Le cap des 8 milliards d’humains sur Terre a été dépassé ce mardi. Cette croissance sans précédent engendre de nombreux défis et un rappel, en pleine COP, de la « responsabilité partagée de prendre soin de notre planète » selon l’ONU.

Temps de lecture: 5 min

La population mondiale dépasse mardi les 8 milliards d’habitants, selon l’estimation officielle des Nations unies, qui y voit « un important jalon du développement humain » et un rappel, en pleine COP27, de « notre responsabilité partagée de prendre soin de notre planète ».

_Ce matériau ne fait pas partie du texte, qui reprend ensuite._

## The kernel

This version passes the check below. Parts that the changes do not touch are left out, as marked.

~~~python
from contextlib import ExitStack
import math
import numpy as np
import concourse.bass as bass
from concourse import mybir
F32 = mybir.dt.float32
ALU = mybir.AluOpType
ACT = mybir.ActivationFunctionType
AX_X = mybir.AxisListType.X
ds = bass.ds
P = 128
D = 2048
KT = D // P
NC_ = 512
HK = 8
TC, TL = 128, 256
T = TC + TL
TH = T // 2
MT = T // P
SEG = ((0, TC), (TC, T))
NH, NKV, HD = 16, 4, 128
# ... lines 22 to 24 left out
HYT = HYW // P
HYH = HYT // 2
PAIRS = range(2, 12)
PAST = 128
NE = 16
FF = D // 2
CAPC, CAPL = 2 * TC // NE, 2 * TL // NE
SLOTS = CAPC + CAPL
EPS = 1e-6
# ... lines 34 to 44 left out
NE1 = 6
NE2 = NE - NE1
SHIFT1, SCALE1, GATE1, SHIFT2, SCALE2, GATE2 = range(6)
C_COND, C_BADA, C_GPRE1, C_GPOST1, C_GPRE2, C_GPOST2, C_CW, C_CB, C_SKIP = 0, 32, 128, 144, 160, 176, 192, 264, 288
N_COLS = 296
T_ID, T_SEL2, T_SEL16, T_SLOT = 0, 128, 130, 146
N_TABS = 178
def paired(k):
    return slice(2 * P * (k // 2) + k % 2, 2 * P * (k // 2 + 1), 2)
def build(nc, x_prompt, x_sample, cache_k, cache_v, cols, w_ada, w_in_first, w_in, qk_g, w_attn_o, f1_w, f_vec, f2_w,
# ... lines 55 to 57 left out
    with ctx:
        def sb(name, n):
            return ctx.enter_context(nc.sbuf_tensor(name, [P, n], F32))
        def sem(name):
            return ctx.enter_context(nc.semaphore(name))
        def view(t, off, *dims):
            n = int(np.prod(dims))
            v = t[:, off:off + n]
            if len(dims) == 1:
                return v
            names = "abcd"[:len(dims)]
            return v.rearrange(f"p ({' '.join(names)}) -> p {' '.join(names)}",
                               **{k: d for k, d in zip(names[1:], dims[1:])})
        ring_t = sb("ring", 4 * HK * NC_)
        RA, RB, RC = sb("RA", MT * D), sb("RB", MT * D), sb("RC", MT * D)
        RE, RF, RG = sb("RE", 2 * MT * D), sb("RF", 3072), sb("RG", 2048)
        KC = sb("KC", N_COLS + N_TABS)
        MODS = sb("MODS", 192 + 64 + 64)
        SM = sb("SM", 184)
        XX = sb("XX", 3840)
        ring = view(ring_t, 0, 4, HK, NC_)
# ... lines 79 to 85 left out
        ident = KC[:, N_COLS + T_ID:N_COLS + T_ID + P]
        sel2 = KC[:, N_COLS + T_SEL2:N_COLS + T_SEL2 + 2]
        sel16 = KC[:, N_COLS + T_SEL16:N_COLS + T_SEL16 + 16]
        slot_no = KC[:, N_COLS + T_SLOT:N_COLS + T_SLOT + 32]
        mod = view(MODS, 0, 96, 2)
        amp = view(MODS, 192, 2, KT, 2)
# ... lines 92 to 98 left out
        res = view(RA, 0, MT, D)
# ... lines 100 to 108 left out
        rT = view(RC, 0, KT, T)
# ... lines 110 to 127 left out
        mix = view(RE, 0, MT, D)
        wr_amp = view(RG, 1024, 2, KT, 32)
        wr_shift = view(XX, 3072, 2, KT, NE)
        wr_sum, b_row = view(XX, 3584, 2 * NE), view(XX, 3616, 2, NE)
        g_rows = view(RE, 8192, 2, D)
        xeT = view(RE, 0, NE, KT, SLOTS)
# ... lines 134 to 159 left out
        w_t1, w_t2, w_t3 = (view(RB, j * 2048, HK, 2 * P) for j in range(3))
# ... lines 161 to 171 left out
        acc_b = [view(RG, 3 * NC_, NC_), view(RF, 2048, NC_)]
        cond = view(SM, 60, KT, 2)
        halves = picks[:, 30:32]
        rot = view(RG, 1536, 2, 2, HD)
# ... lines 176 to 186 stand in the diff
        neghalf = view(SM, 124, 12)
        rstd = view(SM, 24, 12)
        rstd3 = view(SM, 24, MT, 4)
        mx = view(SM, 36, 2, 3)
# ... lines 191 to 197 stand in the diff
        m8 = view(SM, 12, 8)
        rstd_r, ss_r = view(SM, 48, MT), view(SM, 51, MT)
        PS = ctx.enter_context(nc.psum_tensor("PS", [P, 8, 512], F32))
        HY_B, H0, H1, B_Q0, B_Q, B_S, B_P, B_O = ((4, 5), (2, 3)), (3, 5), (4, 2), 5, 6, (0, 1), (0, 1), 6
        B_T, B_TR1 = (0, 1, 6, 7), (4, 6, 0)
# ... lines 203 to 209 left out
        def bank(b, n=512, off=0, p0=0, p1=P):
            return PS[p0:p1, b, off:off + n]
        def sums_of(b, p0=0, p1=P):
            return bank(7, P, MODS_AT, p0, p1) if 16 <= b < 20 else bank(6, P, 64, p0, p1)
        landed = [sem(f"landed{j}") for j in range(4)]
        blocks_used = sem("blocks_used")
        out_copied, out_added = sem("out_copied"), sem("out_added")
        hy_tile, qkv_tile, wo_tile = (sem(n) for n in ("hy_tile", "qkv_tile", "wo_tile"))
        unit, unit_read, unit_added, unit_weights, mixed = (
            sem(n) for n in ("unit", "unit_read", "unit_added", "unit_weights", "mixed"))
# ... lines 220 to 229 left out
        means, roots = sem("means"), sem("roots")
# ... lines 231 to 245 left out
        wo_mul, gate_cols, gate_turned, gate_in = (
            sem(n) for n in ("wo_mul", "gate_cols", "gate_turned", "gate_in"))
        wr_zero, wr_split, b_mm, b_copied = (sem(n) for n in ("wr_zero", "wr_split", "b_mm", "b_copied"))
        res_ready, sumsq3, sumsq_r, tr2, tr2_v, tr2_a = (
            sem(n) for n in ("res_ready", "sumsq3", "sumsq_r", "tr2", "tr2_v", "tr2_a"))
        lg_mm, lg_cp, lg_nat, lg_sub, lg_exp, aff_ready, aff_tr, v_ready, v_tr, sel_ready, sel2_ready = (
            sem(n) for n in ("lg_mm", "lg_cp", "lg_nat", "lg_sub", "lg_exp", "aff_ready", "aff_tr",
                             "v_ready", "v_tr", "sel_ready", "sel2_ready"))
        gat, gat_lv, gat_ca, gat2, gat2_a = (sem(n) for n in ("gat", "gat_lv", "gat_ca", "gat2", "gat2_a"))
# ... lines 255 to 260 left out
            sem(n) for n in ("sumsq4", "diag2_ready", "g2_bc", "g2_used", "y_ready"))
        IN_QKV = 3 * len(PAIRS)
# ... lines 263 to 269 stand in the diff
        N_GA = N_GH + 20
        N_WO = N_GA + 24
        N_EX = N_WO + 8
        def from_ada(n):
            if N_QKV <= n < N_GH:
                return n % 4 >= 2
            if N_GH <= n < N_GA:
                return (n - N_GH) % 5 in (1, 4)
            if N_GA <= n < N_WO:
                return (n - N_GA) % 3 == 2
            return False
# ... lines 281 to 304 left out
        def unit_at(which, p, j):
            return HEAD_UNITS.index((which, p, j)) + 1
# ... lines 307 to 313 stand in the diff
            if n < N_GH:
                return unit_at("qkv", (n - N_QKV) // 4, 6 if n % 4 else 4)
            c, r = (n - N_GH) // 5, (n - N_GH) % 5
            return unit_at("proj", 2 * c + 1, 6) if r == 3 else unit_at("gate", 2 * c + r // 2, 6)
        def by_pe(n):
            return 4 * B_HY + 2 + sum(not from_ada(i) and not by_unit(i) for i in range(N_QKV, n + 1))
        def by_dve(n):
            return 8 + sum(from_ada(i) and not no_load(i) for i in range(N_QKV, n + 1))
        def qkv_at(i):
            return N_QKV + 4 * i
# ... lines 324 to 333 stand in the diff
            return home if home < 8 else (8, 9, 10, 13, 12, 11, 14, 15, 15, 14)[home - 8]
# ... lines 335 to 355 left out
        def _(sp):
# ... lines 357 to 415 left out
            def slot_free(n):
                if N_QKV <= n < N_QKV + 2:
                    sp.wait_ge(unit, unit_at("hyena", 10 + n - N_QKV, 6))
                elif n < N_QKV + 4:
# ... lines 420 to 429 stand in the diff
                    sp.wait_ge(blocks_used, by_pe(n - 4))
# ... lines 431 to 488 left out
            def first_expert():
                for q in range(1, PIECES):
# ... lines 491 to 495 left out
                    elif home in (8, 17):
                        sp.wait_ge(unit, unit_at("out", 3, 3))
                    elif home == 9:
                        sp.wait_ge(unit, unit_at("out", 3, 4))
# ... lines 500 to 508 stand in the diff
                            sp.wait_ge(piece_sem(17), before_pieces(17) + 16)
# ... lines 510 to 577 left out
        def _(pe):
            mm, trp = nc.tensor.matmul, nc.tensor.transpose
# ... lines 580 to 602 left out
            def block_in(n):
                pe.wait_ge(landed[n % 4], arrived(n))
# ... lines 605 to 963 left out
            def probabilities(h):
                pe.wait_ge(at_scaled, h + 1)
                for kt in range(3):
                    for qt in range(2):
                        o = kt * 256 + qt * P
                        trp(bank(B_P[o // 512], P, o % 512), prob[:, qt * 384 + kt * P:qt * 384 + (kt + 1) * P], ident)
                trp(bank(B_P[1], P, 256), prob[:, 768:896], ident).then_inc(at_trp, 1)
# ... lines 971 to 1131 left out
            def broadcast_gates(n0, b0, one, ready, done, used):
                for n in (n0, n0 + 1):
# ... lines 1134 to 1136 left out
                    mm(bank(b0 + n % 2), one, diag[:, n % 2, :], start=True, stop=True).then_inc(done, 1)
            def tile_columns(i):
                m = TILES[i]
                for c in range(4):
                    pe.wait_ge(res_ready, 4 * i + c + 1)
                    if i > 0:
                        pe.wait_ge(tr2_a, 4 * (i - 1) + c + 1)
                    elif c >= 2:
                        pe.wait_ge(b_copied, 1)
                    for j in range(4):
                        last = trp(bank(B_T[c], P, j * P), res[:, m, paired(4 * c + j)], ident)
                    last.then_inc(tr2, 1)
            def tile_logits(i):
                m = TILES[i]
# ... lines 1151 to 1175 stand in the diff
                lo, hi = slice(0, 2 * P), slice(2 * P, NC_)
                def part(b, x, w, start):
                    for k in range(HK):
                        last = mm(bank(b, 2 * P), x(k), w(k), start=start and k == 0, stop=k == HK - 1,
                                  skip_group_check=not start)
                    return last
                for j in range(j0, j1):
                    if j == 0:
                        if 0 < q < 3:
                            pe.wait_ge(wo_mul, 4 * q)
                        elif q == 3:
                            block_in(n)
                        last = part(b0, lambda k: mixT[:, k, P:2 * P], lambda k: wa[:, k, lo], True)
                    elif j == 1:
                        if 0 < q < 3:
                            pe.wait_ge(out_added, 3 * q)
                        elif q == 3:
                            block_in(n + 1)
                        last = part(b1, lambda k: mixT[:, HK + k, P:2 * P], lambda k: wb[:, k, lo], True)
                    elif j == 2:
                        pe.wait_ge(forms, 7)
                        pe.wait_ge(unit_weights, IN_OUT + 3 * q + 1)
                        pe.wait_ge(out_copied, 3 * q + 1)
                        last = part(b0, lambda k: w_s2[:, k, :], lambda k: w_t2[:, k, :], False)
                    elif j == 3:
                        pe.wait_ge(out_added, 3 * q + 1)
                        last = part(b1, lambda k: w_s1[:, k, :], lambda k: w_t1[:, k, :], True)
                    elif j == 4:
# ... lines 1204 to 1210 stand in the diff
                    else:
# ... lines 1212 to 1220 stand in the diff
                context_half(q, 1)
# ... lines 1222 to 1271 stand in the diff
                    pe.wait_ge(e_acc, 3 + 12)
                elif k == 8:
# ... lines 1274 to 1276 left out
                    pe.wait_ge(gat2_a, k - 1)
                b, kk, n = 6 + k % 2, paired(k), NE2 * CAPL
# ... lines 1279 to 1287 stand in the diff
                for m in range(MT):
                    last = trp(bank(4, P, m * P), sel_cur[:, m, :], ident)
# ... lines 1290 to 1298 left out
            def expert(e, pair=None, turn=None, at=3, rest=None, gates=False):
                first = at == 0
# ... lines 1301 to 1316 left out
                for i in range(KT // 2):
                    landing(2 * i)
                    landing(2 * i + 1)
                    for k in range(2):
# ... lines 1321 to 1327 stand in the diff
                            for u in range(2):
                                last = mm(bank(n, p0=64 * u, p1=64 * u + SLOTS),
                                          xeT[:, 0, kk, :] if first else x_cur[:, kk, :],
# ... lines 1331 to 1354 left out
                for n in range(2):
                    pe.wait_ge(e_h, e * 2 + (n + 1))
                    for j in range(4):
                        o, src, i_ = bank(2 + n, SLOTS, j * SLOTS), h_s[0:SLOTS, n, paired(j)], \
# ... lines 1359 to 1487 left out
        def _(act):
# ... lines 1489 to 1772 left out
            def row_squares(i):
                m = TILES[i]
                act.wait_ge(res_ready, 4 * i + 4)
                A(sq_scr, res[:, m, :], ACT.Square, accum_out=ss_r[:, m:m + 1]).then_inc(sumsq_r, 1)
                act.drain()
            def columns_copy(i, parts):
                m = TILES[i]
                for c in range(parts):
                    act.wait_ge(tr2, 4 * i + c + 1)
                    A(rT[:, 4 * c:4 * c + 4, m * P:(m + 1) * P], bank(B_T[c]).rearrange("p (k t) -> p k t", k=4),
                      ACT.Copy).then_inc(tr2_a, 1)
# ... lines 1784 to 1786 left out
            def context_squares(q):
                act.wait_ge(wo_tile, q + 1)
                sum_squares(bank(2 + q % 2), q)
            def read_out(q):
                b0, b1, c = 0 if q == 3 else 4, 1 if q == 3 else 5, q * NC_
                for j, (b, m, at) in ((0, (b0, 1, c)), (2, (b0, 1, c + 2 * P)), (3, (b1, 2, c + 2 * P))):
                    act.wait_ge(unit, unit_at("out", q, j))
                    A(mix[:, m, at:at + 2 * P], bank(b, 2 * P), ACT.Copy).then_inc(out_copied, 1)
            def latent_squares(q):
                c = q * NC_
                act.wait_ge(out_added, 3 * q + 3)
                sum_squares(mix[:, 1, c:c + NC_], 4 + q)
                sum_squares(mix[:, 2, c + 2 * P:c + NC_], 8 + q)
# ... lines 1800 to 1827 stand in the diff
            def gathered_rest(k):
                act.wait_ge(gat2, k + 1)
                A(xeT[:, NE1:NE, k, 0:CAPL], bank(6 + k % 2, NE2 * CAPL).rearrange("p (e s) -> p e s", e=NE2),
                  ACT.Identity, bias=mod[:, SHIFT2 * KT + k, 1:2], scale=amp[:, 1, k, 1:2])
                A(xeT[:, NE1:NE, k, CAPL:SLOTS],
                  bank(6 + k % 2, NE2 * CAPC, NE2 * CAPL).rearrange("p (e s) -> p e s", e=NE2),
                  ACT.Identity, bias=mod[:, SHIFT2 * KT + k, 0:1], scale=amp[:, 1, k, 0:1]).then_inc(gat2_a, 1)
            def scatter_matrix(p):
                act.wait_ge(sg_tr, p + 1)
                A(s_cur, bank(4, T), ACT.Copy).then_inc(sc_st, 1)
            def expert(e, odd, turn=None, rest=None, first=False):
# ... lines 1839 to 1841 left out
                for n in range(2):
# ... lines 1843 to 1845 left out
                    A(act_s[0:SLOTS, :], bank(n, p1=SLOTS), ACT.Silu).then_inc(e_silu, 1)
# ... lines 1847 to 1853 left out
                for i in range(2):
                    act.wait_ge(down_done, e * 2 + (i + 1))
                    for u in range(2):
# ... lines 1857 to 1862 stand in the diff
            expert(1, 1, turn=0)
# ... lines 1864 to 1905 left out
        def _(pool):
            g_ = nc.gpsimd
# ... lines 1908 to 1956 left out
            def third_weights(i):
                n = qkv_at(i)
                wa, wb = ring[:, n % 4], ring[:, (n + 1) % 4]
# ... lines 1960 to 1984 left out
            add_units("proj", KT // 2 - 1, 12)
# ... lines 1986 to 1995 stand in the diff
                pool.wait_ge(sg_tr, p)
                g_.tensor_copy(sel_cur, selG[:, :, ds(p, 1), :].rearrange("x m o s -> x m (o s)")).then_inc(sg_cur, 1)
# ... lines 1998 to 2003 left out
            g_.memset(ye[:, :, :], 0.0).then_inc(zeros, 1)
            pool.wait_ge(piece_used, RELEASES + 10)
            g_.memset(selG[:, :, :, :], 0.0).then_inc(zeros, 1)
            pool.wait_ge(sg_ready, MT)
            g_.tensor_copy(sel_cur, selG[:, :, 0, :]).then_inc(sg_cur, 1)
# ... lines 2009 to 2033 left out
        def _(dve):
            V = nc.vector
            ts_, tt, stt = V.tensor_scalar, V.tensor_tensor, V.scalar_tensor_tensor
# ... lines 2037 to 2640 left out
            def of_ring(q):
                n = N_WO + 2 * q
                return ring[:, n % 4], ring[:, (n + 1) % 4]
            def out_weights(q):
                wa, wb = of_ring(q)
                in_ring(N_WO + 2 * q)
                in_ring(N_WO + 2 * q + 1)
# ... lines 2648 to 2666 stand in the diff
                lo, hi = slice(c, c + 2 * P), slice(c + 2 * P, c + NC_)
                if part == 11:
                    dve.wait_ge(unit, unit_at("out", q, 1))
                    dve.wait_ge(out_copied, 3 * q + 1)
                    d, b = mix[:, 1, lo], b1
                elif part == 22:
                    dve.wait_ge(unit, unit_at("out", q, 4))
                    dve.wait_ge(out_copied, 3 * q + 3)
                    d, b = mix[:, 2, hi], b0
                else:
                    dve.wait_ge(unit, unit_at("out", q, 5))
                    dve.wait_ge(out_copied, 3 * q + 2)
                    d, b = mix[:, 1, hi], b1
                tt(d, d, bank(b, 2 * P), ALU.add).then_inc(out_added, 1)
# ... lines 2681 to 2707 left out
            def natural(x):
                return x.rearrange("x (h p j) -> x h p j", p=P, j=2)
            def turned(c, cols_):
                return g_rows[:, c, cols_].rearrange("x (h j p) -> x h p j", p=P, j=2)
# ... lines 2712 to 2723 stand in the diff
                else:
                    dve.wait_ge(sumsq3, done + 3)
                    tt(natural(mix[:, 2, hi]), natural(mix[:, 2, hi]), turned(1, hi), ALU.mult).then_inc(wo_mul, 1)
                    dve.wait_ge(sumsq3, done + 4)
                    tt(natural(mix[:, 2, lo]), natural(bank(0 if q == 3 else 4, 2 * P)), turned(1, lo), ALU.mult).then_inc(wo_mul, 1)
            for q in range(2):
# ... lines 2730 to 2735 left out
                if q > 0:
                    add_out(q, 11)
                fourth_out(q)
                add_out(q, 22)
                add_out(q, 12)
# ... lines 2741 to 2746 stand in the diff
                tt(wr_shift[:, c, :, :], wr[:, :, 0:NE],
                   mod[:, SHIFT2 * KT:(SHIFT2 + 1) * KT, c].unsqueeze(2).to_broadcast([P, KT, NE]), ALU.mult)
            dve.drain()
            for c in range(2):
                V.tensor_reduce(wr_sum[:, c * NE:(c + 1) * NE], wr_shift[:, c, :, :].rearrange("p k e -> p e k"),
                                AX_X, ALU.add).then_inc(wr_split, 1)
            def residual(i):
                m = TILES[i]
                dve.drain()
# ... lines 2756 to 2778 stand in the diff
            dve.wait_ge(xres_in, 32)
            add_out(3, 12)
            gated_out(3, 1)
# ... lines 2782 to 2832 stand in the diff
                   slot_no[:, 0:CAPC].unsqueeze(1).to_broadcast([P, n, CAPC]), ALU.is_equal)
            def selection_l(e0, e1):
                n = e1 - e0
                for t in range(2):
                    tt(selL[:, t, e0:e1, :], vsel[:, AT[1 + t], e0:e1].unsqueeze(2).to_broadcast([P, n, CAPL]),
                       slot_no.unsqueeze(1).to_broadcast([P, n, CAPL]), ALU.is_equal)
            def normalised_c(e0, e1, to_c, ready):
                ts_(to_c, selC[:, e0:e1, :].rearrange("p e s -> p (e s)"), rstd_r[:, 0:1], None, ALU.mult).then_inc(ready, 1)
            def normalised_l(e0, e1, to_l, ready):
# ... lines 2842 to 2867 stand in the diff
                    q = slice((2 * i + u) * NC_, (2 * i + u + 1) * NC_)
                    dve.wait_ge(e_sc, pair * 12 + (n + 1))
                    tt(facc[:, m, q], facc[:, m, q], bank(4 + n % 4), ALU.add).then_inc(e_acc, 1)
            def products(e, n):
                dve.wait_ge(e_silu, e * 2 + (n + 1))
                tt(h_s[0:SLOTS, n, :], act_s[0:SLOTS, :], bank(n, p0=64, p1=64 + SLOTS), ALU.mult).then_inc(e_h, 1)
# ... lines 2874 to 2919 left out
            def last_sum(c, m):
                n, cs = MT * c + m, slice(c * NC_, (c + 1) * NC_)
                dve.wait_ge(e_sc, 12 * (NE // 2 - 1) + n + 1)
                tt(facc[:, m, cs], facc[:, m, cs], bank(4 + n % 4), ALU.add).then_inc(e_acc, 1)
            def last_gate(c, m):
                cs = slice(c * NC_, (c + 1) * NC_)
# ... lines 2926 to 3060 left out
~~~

Pour l’ONU, « cette croissance sans précédent » – il y avait 2,5 milliards d’habitants en 1950 – est le résultat « d’une augmentation progressive de la durée de la vie grâce aux progrès réalisés en matière de santé publique, de nutrition, d’hygiène personnelle et de médecine ».

Alors que la Terre a compté moins d’un milliard d’habitants jusque dans les années 1800, elle n’a mis que douze ans pour passer de 7 à 8 milliards. Signe de son ralentissement démographique, il lui faudra environ quinze ans pour atteindre les 9 milliards en 2037. L’ONU projette un « pic » à 10,4 milliards dans les années 2080 et une stagnation jusqu’à la fin du siècle.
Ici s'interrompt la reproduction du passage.